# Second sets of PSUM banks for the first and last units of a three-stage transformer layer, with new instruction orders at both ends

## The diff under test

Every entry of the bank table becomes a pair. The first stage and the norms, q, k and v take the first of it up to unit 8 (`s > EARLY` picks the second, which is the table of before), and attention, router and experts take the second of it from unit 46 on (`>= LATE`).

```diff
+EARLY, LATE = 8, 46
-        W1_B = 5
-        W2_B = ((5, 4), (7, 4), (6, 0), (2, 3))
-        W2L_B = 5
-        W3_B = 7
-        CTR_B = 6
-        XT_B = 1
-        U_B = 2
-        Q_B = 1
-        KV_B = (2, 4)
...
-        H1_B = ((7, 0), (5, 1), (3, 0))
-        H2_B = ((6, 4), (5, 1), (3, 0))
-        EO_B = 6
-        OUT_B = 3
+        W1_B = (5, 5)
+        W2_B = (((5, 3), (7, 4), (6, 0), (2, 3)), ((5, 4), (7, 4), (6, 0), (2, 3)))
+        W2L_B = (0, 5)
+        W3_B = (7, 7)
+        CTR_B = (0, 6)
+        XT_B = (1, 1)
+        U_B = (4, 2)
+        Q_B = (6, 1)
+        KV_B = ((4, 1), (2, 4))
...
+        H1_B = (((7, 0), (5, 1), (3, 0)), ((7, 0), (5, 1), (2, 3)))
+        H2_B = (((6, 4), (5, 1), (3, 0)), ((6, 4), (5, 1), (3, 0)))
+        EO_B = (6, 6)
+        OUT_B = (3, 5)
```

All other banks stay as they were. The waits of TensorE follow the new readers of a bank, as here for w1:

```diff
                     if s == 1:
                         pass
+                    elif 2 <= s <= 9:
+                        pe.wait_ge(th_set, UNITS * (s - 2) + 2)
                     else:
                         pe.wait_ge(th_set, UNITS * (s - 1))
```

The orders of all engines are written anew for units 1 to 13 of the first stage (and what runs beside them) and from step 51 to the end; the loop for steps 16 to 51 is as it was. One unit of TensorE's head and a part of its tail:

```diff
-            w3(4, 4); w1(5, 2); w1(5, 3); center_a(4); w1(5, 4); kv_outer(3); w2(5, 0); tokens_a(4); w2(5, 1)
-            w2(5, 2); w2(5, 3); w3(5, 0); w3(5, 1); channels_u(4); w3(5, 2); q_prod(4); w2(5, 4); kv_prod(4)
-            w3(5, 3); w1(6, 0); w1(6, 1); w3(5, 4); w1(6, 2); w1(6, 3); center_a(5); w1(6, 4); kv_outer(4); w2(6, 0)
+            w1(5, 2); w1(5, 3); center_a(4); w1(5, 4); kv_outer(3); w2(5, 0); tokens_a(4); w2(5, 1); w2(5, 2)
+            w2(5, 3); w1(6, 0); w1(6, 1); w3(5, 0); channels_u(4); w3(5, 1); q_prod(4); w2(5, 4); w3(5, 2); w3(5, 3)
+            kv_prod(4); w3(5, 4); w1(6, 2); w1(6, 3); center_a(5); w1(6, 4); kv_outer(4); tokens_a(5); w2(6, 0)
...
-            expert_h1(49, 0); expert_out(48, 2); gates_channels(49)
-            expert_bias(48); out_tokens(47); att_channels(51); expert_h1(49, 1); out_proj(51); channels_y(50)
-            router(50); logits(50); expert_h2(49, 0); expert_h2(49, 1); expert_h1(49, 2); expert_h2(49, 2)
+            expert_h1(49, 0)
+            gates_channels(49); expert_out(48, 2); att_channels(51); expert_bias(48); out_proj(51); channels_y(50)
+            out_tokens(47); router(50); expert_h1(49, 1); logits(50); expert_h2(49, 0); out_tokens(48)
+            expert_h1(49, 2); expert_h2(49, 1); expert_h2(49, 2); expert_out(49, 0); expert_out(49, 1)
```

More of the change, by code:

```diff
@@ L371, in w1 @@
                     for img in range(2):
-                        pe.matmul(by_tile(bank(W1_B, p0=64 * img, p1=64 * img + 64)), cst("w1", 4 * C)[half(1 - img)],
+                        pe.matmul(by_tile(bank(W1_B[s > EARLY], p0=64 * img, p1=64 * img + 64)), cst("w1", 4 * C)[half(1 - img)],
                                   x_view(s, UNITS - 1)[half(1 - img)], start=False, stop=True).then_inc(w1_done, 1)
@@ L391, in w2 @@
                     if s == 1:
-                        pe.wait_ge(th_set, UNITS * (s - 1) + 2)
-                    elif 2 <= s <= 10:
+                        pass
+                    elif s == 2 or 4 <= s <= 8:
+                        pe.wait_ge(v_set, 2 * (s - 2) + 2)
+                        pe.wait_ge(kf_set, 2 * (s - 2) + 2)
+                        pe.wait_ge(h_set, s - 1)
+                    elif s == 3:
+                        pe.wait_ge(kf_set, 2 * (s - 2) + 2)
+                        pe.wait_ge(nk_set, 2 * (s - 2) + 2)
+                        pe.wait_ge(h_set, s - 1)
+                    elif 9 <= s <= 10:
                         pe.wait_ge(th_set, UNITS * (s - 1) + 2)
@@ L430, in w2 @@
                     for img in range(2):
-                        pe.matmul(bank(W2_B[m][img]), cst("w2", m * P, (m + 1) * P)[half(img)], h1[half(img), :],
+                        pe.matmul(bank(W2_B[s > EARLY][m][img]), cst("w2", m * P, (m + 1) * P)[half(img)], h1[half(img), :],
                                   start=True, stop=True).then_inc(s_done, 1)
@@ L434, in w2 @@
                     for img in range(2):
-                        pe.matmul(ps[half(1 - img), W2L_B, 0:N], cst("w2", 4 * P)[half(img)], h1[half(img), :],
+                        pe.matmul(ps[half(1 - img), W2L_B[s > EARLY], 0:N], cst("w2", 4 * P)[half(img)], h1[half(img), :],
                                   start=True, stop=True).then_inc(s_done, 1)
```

────────

Give back the entries exactly. Omit none of them.

## EXERCISE OUTPUT
# Second sets of PSUM banks for the first and last units of a three-stage transformer layer, with new instruction orders at both ends

## The diff under test

Every entry of the bank table becomes a pair. The first stage and the norms, q, k and v take the first of it up to unit 8 (`s > EARLY` picks the second, which is the table of before), and attention, router and experts take the second of it from unit 46 on (`>= LATE`).

```diff
+EARLY, LATE = 8, 46
-        W1_B = 5
-        W2_B = ((5, 4), (7, 4), (6, 0), (2, 3))
-        W2L_B = 5
-        W3_B = 7
-        CTR_B = 6
-        XT_B = 1
-        U_B = 2
-        Q_B = 1
-        KV_B = (2, 4)
...
-        H1_B = ((7, 0), (5, 1), (3, 0))
-        H2_B = ((6, 4), (5, 1), (3, 0))
-        EO_B = 6
-        OUT_B = 3
+        W1_B = (5, 5)
+        W2_B = (((5, 3), (7, 4), (6, 0), (2, 3)), ((5, 4), (7, 4), (6, 0), (2, 3)))
+        W2L_B = (0, 5)
+        W3_B = (7, 7)
+        CTR_B = (0, 6)
+        XT_B = (1, 1)
+        U_B = (4, 2)
+        Q_B = (6, 1)
+        KV_B = ((4, 1), (2, 4))
...
+        H1_B = (((7, 0), (5, 1), (3, 0)), ((7, 0), (5, 1), (2, 3)))
+        H2_B = (((6, 4), (5, 1), (3, 0)), ((6, 4), (5, 1), (3, 0)))
+        EO_B = (6, 6)
+        OUT_B = (3, 5)
```

All other banks stay as they were. The waits of TensorE follow the new readers of a bank, as here for w1:

```diff
                     if s == 1:
                         pass
+                    elif 2 <= s <= 9:
+                        pe.wait_ge(th_set, UNITS * (s - 2) + 2)
                     else:
                         pe.wait_ge(th_set, UNITS * (s - 1))
```

The orders of all engines are written anew for units 1 to 13 of the first stage (and what runs beside them) and from step 51 to the end; the loop for steps 16 to 51 is as it was. One unit of TensorE's head and a part of its tail:

```diff
-            w3(4, 4); w1(5, 2); w1(5, 3); center_a(4); w1(5, 4); kv_outer(3); w2(5, 0); tokens_a(4); w2(5, 1)
-            w2(5, 2); w2(5, 3); w3(5, 0); w3(5, 1); channels_u(4); w3(5, 2); q_prod(4); w2(5, 4); kv_prod(4)
-            w3(5, 3); w1(6, 0); w1(6, 1); w3(5, 4); w1(6, 2); w1(6, 3); center_a(5); w1(6, 4); kv_outer(4); w2(6, 0)
+            w1(5, 2); w1(5, 3); center_a(4); w1(5, 4); kv_outer(3); w2(5, 0); tokens_a(4); w2(5, 1); w2(5, 2)
+            w2(5, 3); w1(6, 0); w1(6, 1); w3(5, 0); channels_u(4); w3(5, 1); q_prod(4); w2(5, 4); w3(5, 2); w3(5, 3)
+            kv_prod(4); w3(5, 4); w1(6, 2); w1(6, 3); center_a(5); w1(6, 4); kv_outer(4); tokens_a(5); w2(6, 0)
...
-            expert_h1(49, 0); expert_out(48, 2); gates_channels(49)
-            expert_bias(48); out_tokens(47); att_channels(51); expert_h1(49, 1); out_proj(51); channels_y(50)
-            router(50); logits(50); expert_h2(49, 0); expert_h2(49, 1); expert_h1(49, 2); expert_h2(49, 2)
+            expert_h1(49, 0)
+            gates_channels(49); expert_out(48, 2); att_channels(51); expert_bias(48); out_proj(51); channels_y(50)
+            out_tokens(47); router(50); expert_h1(49, 1); logits(50); expert_h2(49, 0); out_tokens(48)
+            expert_h1(49, 2); expert_h2(49, 1); expert_h2(49, 2); expert_out(49, 0); expert_out(49, 1)
```

More of the change, by code:

```diff
@@ L371, in w1 @@
                     for img in range(2):
-                        pe.matmul(by_tile(bank(W1_B, p0=64 * img, p1=64 * img + 64)), cst("w1", 4 * C)[half(1 - img)],
+                        pe.matmul(by_tile(bank(W1_B[s > EARLY], p0=64 * img, p1=64 * img + 64)), cst("w1", 4 * C)[half(1 - img)],
                                   x_view(s, UNITS - 1)[half(1 - img)], start=False, stop=True).then_inc(w1_done, 1)
@@ L391, in w2 @@
                     if s == 1:
-                        pe.wait_ge(th_set, UNITS * (s - 1) + 2)
-                    elif 2 <= s <= 10:
+                        pass
+                    elif s == 2 or 4 <= s <= 8:
+                        pe.wait_ge(v_set, 2 * (s - 2) + 2)
+                        pe.wait_ge(kf_set, 2 * (s - 2) + 2)
+                        pe.wait_ge(h_set, s - 1)
+                    elif s == 3:
+                        pe.wait_ge(kf_set, 2 * (s - 2) + 2)
+                        pe.wait_ge(nk_set, 2 * (s - 2) + 2)
+                        pe.wait_ge(h_set, s - 1)
+                    elif 9 <= s <= 10:
                         pe.wait_ge(th_set, UNITS * (s - 1) + 2)
@@ L430, in w2 @@
                     for img in range(2):
-                        pe.matmul(bank(W2_B[m][img]), cst("w2", m * P, (m + 1) * P)[half(img)], h1[half(img), :],
+                        pe.matmul(bank(W2_B[s > EARLY][m][img]), cst("w2", m * P, (m + 1) * P)[half(img)], h1[half(img), :],
                                   start=True, stop=True).then_inc(s_done, 1)
@@ L434, in w2 @@
                     for img in range(2):
-                        pe.matmul(ps[half(1 - img), W2L_B, 0:N], cst("w2", 4 * P)[half(img)], h1[half(img), :],
+                        pe.matmul(ps[half(1 - img), W2L_B[s > EARLY], 0:N], cst("w2", 4 * P)[half(img)], h1[half(img), :],
                                   start=True, stop=True).then_inc(s_done, 1)
```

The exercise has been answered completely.